Beauty and the Beast: Disney Winning Animation Tale

The simultaneous release of two animated features, Beauty and the Beast and An American Tail: Fievel Goes West, reflects Hollywood’s current trend of entertainment that’s meant to be seen by all members of the family.

However, seeing the two films back to back, highlights Beauty and the Beast not only as the more notable achievement but also as one that can be equally enjoyed by children and adults. In quality, production values, and emotional involvement, there is no competition between the two movies. I am usually hesitant to describe a film as a gem, but in the case of Beauty and the Beast, the adjective seems justified.

Adapted from the classic fairy tale, Disney’s take of the story is innovative. Linda Woolverton’s script turns Beauty, now called Belle (Paige O’Hara) into a charming heroine. A bookworm frustrated by small-town life, she yearns for romance. Courted by a hideous-looking but ultimately well-mannered Beast, Belle must learn to see beyond appearances in order to break the spell of the enchanted Prince before he is destroyed by Gaston, her jealous and arrogant suitor.

The film’s skillful balance of romance, violence (especially in a vivid battle with wolves in the forest), comic relief, and style is most impressive. In the great tradition of such Disney classics as Cinderella and Sleeping Beauty, this feature introduces a host of memorable animated characters and original songs by Howard Ashman and Alan Menken (Oscar winners for The Little Mermaid).

The melodic score includes several hilarious songs, such as “Gaston.” “Be Our Guest,” a tribute to Hollywood musicals, enlivened by Jerry Orbach’s Maurice Chevalier-like routine as a living candlestick, is the show-stopping number.

Beauty is transformed into an independent and intelligent woman whose love for the Beast derives from her insight into his soul. The movie’s universal moral is, of course, the primacy of character over physical looks, of substance over appearance. But even this element is refreshingly treated, by presenting a handsome villain, which deviates from the conventions of such fables.

The voice track includes memorable work from stage and TV actress Angela Lansbury as Mrs. Potts, though the unexpected joy comes from Robby Benson’s deep-pitched characterization of the Beast.

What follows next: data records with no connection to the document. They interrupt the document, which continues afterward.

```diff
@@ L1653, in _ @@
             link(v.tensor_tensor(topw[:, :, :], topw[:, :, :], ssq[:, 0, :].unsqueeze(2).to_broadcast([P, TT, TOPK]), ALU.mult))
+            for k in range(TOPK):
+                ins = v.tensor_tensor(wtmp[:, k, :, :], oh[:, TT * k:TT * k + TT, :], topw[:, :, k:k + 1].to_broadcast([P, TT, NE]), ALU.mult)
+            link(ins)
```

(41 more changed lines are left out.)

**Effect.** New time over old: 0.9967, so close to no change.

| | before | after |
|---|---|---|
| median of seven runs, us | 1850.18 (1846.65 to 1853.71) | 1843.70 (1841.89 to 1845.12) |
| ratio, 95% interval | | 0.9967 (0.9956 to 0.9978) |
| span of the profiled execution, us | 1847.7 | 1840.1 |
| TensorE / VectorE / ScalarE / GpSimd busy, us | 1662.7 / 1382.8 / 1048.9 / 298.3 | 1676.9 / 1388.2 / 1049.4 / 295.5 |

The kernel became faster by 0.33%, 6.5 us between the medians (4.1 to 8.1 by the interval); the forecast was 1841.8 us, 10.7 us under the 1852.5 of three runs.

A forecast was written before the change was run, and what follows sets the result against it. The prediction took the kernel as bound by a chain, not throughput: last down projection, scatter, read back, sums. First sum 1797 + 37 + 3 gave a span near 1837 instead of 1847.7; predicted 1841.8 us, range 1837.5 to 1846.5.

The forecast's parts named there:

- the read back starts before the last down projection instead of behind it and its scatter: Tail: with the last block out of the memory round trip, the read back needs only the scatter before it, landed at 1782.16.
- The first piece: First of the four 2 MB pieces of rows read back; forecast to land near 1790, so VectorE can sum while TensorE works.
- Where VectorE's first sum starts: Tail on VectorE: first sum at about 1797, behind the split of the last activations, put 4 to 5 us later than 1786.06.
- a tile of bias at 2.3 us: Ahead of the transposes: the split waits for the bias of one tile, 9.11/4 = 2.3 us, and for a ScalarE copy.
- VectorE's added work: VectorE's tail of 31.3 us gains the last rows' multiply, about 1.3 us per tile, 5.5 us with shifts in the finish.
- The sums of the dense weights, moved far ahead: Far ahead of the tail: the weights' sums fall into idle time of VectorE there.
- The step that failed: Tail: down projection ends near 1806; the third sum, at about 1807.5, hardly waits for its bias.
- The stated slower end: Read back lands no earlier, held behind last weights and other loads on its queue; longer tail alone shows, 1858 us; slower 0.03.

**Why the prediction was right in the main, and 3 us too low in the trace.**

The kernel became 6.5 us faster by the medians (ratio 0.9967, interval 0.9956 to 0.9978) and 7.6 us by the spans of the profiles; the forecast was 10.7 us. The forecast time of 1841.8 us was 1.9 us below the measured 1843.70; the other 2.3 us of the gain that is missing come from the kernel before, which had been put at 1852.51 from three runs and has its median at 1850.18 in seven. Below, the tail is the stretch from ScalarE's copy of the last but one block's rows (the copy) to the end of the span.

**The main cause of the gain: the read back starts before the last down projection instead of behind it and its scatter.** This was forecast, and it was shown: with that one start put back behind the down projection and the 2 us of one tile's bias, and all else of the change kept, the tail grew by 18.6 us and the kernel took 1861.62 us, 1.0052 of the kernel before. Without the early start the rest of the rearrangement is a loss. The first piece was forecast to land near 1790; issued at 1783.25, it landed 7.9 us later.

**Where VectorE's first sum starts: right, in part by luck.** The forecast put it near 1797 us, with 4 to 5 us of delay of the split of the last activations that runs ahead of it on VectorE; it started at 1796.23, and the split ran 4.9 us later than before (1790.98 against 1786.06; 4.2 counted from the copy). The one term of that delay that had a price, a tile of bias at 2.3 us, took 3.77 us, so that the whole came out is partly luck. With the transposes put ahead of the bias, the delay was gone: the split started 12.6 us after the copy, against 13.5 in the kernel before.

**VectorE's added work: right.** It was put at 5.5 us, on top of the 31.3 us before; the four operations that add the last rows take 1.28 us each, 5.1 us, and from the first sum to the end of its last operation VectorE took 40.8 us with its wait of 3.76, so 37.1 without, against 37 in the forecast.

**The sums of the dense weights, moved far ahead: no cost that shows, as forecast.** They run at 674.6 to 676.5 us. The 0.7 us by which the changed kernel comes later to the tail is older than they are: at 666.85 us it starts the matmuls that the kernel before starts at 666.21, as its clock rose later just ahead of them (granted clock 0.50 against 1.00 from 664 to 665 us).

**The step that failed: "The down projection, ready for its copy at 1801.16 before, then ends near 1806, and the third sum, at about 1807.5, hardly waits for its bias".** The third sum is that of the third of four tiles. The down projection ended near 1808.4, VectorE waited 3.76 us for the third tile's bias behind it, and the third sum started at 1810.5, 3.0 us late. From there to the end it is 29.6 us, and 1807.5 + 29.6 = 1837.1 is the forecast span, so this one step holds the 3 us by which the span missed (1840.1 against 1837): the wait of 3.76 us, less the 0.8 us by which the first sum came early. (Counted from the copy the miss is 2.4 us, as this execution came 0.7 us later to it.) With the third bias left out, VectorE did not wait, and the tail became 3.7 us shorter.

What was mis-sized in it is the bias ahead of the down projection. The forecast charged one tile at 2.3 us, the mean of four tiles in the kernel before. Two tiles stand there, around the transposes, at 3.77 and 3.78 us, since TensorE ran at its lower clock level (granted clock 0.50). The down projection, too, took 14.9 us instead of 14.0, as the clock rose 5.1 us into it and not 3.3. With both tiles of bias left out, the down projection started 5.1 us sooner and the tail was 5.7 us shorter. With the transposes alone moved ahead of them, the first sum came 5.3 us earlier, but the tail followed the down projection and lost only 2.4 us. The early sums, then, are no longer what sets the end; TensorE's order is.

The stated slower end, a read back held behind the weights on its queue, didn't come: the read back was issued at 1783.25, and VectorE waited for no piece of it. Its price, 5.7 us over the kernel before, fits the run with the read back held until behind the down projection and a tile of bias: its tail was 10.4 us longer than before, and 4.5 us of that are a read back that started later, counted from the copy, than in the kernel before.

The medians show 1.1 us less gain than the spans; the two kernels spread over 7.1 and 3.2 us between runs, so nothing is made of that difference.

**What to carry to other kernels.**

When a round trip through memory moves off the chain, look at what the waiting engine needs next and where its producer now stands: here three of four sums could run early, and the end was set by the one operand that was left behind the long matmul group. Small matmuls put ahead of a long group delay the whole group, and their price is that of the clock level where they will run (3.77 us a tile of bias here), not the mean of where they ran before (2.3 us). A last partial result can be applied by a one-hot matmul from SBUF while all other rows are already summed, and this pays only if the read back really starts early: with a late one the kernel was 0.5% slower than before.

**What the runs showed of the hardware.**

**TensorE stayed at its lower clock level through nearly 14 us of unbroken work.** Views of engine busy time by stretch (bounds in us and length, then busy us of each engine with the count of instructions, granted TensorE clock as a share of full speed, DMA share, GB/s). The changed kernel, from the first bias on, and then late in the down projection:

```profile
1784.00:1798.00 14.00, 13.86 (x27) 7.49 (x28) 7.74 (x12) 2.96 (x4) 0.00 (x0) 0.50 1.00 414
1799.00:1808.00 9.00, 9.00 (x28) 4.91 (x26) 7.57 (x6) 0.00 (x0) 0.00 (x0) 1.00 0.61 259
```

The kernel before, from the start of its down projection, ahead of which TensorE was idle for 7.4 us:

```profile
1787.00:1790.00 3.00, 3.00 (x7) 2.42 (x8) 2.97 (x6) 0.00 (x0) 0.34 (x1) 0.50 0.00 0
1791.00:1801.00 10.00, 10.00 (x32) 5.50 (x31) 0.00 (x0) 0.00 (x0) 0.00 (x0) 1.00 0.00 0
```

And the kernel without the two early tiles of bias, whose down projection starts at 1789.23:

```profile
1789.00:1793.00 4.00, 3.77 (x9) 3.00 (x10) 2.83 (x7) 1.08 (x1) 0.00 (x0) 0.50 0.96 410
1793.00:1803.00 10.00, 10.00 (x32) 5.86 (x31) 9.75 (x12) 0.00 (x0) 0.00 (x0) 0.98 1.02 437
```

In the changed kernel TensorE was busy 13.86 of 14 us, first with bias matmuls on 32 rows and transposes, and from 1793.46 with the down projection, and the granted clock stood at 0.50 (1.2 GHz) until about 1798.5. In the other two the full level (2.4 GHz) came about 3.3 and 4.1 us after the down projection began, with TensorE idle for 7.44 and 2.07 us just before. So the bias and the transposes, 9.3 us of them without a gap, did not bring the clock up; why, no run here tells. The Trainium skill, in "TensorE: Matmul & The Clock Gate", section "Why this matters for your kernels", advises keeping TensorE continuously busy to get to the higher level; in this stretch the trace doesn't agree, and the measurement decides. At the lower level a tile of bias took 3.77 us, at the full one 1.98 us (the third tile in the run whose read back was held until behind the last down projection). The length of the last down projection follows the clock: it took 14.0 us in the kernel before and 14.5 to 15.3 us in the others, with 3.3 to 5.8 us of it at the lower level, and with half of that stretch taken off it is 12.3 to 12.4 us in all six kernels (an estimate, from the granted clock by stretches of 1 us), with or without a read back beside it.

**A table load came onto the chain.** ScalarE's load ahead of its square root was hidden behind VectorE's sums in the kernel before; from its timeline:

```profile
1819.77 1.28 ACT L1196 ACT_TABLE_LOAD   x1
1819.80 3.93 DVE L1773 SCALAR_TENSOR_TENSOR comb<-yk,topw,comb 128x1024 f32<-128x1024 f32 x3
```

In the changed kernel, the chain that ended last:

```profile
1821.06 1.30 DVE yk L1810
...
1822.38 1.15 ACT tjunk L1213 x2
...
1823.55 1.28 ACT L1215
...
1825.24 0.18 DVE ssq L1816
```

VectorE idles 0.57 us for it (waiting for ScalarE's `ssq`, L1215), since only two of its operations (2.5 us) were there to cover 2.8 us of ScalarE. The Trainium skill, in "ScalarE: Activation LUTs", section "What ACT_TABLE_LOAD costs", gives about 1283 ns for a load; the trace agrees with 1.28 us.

Disney’s version bears little resemblance to Jean Cocteau’s 1946 haunting rendition of the fable, starring Jean Marais as the Beast. But the new movie may well be one of the best pictures Disney has produced during the entire decade. It’s on the level of 101 Dalmatians, and superior to The Little Mermaid.

Some of the film’s campiness and subtlety are no kids stuff, but, like all good works, the movie operates on multiple levels and can be enjoyed by viewers of all ages for different reasons.